当然のことながら、この shebang の魔法が有効なのは「Unix もどき」環境だけの特権。世界一美しい OS のDOMESTOSMSDOS には効かない。多くの OSS が Windows 版では生の python スクリプトでなく EXE をインストールしようとするのは無論これが理由。そうする方法は色んな OSS 、例えばこれとかこれがやってる。真似すればすぐに出来るはず。

ワタシは日常的に MSYS (もしくは MSYS2)使いなので、「自分用」のものがイチイチ EXE になってても別に嬉しかない。初心者には誤解されやすいんだけれど、EXE になったら速い、てことはなくて、「BOGUSMS DOS から実行出来るようにするためだけに」EXE の形に「包んでいる」だけなので、実際は Python インタプリタが丸ごと動く。つまり全く速くならない。

なんにせよ本当は「初心者ほど」MSYS (もしくは MSYS2)あるいは cygwin を入れといた方がいいと思うよ、修行僧じゃないんだから。(経験上初心者ほど「新しいものに恐れ戦いて自ら首を絞め」がちで、何度言い聞かせても「Python 学習だけでいっぱいいっぱいな上に Unix なんか難し過ぎて、ハマるのわかってるんで自ら選んで DOS ってるんです!」と頑なに DOS に執着し続ける。あぁあ、DOS が難し過ぎるとは考えないんだ…。
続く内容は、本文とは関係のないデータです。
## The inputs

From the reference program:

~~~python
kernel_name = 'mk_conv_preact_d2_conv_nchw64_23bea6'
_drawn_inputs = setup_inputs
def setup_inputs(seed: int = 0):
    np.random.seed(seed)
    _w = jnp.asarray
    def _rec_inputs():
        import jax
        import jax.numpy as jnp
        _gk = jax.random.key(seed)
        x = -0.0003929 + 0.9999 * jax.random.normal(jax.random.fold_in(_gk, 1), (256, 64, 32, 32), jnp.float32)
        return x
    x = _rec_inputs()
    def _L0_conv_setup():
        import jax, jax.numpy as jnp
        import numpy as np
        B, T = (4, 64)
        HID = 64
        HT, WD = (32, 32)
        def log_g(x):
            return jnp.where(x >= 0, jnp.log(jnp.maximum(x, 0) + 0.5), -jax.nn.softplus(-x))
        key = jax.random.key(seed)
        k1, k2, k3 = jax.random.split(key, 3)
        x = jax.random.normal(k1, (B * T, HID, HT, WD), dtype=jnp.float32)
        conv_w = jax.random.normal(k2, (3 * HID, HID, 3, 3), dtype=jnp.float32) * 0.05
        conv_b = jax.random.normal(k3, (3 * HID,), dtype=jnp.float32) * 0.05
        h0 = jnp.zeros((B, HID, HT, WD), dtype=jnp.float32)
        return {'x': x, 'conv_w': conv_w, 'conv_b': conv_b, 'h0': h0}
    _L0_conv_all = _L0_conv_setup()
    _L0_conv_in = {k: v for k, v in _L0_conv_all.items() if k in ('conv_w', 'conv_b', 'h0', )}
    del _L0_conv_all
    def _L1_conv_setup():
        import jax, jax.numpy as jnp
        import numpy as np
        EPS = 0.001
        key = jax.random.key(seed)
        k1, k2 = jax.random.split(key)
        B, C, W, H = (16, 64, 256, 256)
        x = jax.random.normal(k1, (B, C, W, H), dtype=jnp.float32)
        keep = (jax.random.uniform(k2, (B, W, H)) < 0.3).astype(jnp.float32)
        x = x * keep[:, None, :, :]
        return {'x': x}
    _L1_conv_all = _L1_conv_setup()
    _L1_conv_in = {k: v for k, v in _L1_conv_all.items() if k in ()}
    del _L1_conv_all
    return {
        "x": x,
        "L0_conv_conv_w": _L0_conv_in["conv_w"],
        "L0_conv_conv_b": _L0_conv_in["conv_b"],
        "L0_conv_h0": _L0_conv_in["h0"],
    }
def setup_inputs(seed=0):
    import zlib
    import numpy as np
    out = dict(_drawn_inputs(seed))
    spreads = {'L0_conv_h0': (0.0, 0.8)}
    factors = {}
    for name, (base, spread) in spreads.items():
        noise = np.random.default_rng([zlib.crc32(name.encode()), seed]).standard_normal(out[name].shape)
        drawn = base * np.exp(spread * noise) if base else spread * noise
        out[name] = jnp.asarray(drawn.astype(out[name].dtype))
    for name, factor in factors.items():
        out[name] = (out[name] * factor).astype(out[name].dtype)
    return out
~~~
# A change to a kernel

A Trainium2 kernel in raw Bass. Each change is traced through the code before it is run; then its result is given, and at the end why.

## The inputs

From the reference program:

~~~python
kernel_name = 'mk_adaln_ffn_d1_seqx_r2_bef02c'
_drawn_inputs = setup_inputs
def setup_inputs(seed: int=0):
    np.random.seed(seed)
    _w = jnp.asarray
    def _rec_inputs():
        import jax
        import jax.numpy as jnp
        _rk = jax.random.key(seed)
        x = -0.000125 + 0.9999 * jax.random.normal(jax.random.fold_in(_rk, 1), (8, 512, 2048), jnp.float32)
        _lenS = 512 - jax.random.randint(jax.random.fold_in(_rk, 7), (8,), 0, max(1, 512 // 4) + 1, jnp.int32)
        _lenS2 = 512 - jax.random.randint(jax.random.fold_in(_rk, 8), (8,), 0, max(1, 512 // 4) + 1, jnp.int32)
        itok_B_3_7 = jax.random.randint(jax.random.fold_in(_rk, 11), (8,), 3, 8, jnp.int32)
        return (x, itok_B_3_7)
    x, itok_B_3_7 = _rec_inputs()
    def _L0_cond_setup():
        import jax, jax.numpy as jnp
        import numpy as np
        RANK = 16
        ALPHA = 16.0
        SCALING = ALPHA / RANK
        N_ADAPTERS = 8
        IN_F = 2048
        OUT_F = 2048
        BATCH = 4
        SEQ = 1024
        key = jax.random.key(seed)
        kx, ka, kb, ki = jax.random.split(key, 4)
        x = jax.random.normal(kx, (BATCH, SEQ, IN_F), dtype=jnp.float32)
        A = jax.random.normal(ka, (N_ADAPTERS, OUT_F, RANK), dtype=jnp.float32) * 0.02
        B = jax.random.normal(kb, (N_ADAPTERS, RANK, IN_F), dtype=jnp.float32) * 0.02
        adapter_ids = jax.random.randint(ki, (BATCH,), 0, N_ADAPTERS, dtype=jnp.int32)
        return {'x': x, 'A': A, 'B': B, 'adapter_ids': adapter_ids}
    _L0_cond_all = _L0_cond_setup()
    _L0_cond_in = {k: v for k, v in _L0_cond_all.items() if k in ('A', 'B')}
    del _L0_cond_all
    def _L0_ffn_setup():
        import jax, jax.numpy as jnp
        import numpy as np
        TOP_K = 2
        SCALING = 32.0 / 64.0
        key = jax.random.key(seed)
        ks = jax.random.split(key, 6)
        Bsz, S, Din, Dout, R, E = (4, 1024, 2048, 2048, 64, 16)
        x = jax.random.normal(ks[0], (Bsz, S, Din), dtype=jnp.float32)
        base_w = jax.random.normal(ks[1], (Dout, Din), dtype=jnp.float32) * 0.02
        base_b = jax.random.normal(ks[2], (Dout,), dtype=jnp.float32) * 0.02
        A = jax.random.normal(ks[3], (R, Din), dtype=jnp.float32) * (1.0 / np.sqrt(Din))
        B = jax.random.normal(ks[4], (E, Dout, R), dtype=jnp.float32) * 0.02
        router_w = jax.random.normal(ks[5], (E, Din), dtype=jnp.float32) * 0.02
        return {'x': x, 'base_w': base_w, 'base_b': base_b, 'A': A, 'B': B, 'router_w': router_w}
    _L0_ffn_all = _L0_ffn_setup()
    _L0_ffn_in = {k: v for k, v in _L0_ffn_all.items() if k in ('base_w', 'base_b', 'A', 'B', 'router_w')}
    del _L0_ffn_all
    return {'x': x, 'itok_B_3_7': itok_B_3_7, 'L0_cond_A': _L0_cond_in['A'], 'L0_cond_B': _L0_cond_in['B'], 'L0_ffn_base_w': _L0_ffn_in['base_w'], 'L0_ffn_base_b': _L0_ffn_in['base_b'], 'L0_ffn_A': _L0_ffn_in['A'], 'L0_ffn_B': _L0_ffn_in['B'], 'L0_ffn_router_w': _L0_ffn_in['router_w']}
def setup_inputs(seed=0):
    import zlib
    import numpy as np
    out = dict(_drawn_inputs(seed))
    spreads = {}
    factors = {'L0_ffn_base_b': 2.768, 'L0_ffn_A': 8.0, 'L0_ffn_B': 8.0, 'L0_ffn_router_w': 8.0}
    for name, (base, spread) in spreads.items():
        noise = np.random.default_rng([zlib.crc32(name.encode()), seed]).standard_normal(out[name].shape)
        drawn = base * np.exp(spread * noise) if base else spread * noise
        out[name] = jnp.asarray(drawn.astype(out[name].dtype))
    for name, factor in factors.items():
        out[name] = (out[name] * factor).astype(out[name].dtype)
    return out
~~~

ともあれ「Unix もどき」さえ使えるなら、shebang を記述したスクリプトを、「見える場所」に、例えば Windows の CPython 2.7 だと c:/Python27/Scripts に置くのがラクチン。そうしとけば、そこに置いた hoge.py はコマンドラインから、どこにいても:

1 me@host: ~$ hoge.py

と実行出来る。

実際は「BAT ファイルに包む」ことで「実行可能なスクリプト」を実現出来たりする。そして半数の OSS はそれを選んでいる。けれどこれはひっじょーに迷惑なので、正直やめて欲しい。これをやられると MSYS から起動するのがとーーーーーってつもなく不愉快になる。つまり「CMD.EXE」をわざわざ介在させる必要がある。てわけで説明しないし、「ええもん」として紹介するのは是非ともやめていただきたい。(どうしても必要なことはそりゃあるのであって、もしそうなら「苦渋」感満載で書くべし。)